(Data entries)
▼
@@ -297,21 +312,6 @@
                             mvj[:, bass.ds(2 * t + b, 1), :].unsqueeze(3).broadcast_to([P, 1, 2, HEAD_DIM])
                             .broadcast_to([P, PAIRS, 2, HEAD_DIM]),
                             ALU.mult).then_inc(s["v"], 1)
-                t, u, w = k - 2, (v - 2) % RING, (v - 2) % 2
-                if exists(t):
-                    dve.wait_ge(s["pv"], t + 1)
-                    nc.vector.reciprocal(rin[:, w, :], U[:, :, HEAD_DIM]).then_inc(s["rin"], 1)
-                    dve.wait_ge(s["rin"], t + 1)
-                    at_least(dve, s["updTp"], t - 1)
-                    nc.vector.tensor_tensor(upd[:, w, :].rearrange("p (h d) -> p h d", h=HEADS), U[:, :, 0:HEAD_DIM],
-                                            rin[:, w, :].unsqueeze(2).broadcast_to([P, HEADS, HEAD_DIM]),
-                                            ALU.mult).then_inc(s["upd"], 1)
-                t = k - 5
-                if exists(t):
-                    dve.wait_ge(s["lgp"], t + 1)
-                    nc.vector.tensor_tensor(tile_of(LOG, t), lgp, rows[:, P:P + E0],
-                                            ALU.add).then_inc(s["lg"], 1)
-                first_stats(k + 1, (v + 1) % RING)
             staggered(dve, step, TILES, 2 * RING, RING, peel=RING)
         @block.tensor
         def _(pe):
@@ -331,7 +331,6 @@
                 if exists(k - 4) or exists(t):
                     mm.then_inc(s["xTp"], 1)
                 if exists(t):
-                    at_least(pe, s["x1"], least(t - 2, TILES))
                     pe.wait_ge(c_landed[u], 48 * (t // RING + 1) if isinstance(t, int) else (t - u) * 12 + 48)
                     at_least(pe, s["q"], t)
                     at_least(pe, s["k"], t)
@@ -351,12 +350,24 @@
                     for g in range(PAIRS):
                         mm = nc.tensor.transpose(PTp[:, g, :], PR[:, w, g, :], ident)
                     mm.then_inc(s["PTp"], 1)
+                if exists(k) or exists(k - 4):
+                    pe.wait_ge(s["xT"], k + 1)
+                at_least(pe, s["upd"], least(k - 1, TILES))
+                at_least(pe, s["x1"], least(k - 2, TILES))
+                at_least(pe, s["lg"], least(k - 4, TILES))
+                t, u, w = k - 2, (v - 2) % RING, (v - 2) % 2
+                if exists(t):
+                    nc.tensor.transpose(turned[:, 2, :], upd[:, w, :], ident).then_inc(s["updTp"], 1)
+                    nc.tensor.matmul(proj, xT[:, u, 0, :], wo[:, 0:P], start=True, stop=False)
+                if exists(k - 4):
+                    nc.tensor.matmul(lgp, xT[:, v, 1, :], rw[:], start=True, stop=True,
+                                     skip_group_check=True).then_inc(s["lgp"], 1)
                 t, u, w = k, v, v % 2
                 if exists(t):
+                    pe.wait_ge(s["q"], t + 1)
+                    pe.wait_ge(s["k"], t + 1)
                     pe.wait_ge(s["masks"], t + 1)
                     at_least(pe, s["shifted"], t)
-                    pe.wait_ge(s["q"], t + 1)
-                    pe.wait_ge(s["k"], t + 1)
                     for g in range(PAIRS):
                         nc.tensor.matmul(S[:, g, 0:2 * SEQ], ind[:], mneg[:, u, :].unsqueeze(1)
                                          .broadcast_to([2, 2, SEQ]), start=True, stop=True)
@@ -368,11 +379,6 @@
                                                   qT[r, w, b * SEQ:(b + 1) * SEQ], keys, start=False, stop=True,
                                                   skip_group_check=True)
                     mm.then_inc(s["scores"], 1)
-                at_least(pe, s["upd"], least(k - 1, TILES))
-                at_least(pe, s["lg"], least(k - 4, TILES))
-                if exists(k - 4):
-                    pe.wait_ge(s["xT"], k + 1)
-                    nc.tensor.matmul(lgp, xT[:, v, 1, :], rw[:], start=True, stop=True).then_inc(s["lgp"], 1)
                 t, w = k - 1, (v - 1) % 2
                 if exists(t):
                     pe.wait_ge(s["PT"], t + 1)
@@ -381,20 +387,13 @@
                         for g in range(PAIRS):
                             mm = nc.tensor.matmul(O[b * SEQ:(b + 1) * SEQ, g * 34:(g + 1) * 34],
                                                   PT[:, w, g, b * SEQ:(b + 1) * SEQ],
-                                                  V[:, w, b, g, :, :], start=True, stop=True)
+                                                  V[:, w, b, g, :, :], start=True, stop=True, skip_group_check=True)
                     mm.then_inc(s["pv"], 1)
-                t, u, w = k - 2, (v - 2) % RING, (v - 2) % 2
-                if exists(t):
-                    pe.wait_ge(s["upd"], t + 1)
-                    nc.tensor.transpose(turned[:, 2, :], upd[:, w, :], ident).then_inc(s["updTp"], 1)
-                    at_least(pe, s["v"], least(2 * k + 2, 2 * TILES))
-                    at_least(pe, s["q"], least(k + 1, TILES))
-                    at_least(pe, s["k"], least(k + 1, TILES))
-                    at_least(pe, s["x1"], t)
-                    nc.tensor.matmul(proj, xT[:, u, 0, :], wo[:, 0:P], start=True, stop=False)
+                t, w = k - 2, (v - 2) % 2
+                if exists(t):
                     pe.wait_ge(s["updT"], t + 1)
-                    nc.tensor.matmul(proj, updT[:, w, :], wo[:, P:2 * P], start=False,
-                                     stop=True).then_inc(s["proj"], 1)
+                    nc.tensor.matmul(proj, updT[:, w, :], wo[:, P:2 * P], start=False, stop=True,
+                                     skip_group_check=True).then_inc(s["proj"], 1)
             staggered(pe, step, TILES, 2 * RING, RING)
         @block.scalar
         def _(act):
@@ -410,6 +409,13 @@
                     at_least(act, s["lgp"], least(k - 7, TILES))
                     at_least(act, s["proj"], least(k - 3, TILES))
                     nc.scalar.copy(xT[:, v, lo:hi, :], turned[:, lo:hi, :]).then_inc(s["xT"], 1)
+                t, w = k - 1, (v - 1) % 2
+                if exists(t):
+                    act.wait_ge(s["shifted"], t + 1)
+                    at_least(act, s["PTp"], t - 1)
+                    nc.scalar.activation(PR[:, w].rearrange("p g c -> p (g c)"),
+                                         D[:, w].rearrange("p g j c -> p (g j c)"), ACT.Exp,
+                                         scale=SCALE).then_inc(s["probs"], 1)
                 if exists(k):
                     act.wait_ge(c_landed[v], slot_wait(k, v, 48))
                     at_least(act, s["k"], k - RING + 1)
▲
**WHAT THE TASK ASKS**
Write every line of the entries again, word for word.

**RESULT BELOW**
@@ -297,21 +312,6 @@
                             mvj[:, bass.ds(2 * t + b, 1), :].unsqueeze(3).broadcast_to([P, 1, 2, HEAD_DIM])
                             .broadcast_to([P, PAIRS, 2, HEAD_DIM]),
                             ALU.mult).then_inc(s["v"], 1)
-                t, u, w = k - 2, (v - 2) % RING, (v - 2) % 2
-                if exists(t):
-                    dve.wait_ge(s["pv"], t + 1)
-                    nc.vector.reciprocal(rin[:, w, :], U[:, :, HEAD_DIM]).then_inc(s["rin"], 1)
-                    dve.wait_ge(s["rin"], t + 1)
-                    at_least(dve, s["updTp"], t - 1)
-                    nc.vector.tensor_tensor(upd[:, w, :].rearrange("p (h d) -> p h d", h=HEADS), U[:, :, 0:HEAD_DIM],
-                                            rin[:, w, :].unsqueeze(2).broadcast_to([P, HEADS, HEAD_DIM]),
-                                            ALU.mult).then_inc(s["upd"], 1)
-                t = k - 5
-                if exists(t):
-                    dve.wait_ge(s["lgp"], t + 1)
-                    nc.vector.tensor_tensor(tile_of(LOG, t), lgp, rows[:, P:P + E0],
-                                            ALU.add).then_inc(s["lg"], 1)
-                first_stats(k + 1, (v + 1) % RING)
             staggered(dve, step, TILES, 2 * RING, RING, peel=RING)
         @block.tensor
         def _(pe):
@@ -331,7 +331,6 @@
                 if exists(k - 4) or exists(t):
                     mm.then_inc(s["xTp"], 1)
                 if exists(t):
-                    at_least(pe, s["x1"], least(t - 2, TILES))
                     pe.wait_ge(c_landed[u], 48 * (t // RING + 1) if isinstance(t, int) else (t - u) * 12 + 48)
                     at_least(pe, s["q"], t)
                     at_least(pe, s["k"], t)
@@ -351,12 +350,24 @@
                     for g in range(PAIRS):
                         mm = nc.tensor.transpose(PTp[:, g, :], PR[:, w, g, :], ident)
                     mm.then_inc(s["PTp"], 1)
+                if exists(k) or exists(k - 4):
+                    pe.wait_ge(s["xT"], k + 1)
+                at_least(pe, s["upd"], least(k - 1, TILES))
+                at_least(pe, s["x1"], least(k - 2, TILES))
+                at_least(pe, s["lg"], least(k - 4, TILES))
+                t, u, w = k - 2, (v - 2) % RING, (v - 2) % 2
+                if exists(t):
+                    nc.tensor.transpose(turned[:, 2, :], upd[:, w, :], ident).then_inc(s["updTp"], 1)
+                    nc.tensor.matmul(proj, xT[:, u, 0, :], wo[:, 0:P], start=True, stop=False)
+                if exists(k - 4):
+                    nc.tensor.matmul(lgp, xT[:, v, 1, :], rw[:], start=True, stop=True,
+                                     skip_group_check=True).then_inc(s["lgp"], 1)
                 t, u, w = k, v, v % 2
                 if exists(t):
+                    pe.wait_ge(s["q"], t + 1)
+                    pe.wait_ge(s["k"], t + 1)
                     pe.wait_ge(s["masks"], t + 1)
                     at_least(pe, s["shifted"], t)
-                    pe.wait_ge(s["q"], t + 1)
-                    pe.wait_ge(s["k"], t + 1)
                     for g in range(PAIRS):
                         nc.tensor.matmul(S[:, g, 0:2 * SEQ], ind[:], mneg[:, u, :].unsqueeze(1)
                                          .broadcast_to([2, 2, SEQ]), start=True, stop=True)
@@ -368,11 +379,6 @@
                                                   qT[r, w, b * SEQ:(b + 1) * SEQ], keys, start=False, stop=True,
                                                   skip_group_check=True)
                     mm.then_inc(s["scores"], 1)
-                at_least(pe, s["upd"], least(k - 1, TILES))
-                at_least(pe, s["lg"], least(k - 4, TILES))
-                if exists(k - 4):
-                    pe.wait_ge(s["xT"], k + 1)
-                    nc.tensor.matmul(lgp, xT[:, v, 1, :], rw[:], start=True, stop=True).then_inc(s["lgp"], 1)
                 t, w = k - 1, (v - 1) % 2
                 if exists(t):
                     pe.wait_ge(s["PT"], t + 1)
@@ -381,20 +387,13 @@
                         for g in range(PAIRS):
                             mm = nc.tensor.matmul(O[b * SEQ:(b + 1) * SEQ, g * 34:(g + 1) * 34],
                                                   PT[:, w, g, b * SEQ:(b + 1) * SEQ],
-                                                  V[:, w, b, g, :, :], start=True, stop=True)
+                                                  V[:, w, b, g, :, :], start=True, stop=True, skip_group_check=True)
                     mm.then_inc(s["pv"], 1)
-                t, u, w = k - 2, (v - 2) % RING, (v - 2) % 2
-                if exists(t):
-                    pe.wait_ge(s["upd"], t + 1)
-                    nc.tensor.transpose(turned[:, 2, :], upd[:, w, :], ident).then_inc(s["updTp"], 1)
-                    at_least(pe, s["v"], least(2 * k + 2, 2 * TILES))
-                    at_least(pe, s["q"], least(k + 1, TILES))
-                    at_least(pe, s["k"], least(k + 1, TILES))
-                    at_least(pe, s["x1"], t)
-                    nc.tensor.matmul(proj, xT[:, u, 0, :], wo[:, 0:P], start=True, stop=False)
+                t, w = k - 2, (v - 2) % 2
+                if exists(t):
                     pe.wait_ge(s["updT"], t + 1)
-                    nc.tensor.matmul(proj, updT[:, w, :], wo[:, P:2 * P], start=False,
-                                     stop=True).then_inc(s["proj"], 1)
+                    nc.tensor.matmul(proj, updT[:, w, :], wo[:, P:2 * P], start=False, stop=True,
+                                     skip_group_check=True).then_inc(s["proj"], 1)
             staggered(pe, step, TILES, 2 * RING, RING)
         @block.scalar
         def _(act):
@@ -410,6 +409,13 @@
                     at_least(act, s["lgp"], least(k - 7, TILES))
                     at_least(act, s["proj"], least(k - 3, TILES))
                     nc.scalar.copy(xT[:, v, lo:hi, :], turned[:, lo:hi, :]).then_inc(s["xT"], 1)
+                t, w = k - 1, (v - 1) % 2
+                if exists(t):
+                    act.wait_ge(s["shifted"], t + 1)
+                    at_least(act, s["PTp"], t - 1)
+                    nc.scalar.activation(PR[:, w].rearrange("p g c -> p (g c)"),
+                                         D[:, w].rearrange("p g j c -> p (g j c)"), ACT.Exp,
+                                         scale=SCALE).then_inc(s["probs"], 1)
                 if exists(k):
                     act.wait_ge(c_landed[v], slot_wait(k, v, 48))
                     at_least(act, s["k"], k - RING + 1)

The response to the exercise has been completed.